I’ve previously shared quite a few free AI sites where users can use text-to-music tools to create songs – sometimes also showing the lyrics as the song is being sung, and sometimes not.
You can find those tools near the bottom of The Best Online Sites For Creating Music.
I’ve previously posted about Suno, which has really garnered steam with its release of a phone app and a Washington Post article celebrating it. I have used it a lot recently to create personalized nursery songs for my grandchildren and fun songs for friends and other family members.
AI sites like Suno that provide the lyrics, along with the song, I think also have potential for use in the classroom.
MusicHero is another free AI tool that does just that.
Here’s a pop song about the value of working hard to learn English.
I could see students asking it, or Suno, to create a pop song to help them learn the ten food-related vocabulary words we were learning that day. It would be “their” song, and they might listen to it when, for example, they were walking to school that week.
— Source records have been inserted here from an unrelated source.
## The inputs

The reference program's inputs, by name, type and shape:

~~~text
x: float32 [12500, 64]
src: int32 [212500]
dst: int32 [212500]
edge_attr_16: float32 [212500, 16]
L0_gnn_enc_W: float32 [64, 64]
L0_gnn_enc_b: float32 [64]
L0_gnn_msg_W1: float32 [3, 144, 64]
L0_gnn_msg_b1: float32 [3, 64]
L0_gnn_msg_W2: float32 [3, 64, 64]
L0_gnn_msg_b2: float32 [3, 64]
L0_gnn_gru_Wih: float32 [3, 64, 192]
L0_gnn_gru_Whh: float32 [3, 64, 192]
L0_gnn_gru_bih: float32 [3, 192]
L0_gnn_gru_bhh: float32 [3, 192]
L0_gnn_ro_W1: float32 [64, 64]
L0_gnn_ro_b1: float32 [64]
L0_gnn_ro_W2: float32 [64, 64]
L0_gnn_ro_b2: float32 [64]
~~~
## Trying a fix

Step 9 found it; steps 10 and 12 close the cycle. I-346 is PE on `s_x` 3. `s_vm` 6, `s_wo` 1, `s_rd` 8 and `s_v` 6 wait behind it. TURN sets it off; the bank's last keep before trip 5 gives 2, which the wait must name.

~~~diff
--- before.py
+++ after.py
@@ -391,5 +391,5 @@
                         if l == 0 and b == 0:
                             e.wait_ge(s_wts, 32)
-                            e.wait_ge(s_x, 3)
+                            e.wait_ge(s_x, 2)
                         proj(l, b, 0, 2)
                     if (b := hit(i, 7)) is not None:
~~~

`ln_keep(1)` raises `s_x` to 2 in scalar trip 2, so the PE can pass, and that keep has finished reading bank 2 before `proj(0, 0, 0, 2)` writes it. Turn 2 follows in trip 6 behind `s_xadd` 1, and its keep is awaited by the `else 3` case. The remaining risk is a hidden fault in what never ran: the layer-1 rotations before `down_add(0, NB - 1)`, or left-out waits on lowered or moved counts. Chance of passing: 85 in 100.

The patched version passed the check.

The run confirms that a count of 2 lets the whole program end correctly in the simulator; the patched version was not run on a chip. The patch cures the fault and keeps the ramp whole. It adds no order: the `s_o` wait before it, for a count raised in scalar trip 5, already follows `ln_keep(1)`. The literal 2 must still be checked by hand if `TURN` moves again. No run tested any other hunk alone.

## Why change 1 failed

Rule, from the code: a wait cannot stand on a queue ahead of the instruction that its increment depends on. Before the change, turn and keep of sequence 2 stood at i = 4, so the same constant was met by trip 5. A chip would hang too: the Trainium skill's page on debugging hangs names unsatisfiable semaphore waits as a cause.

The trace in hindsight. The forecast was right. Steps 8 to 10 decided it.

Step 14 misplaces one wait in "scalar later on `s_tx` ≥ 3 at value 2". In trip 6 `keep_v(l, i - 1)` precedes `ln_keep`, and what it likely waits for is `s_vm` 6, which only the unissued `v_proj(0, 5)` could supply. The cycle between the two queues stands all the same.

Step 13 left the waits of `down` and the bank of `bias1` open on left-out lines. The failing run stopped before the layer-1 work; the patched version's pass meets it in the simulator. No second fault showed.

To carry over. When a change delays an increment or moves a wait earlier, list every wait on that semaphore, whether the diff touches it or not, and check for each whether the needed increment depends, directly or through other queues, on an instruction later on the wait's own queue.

And here’s a song it came up with and I gave it this prompt:
A pop song to help beginning English Language Learners remember when to use “have” and when to use “has.”
I’ll be trying this out during the coming school year.
Of course, the elephants in the room with this idea, along with any strategy that uses Artificial Intelligence, are the ethics of using tools trained on the work of creative people without their permission (most of these music-making apps were trained on copywritten songs and some of my books have been used to trained ChatGPT), and the ethics involved in using tools requiring enormous amounts of power in the age climate change. We all have to decide if the educational benefits outweigh those ethical concerns.
I’m adding this info to The Best Music Websites For Learning English.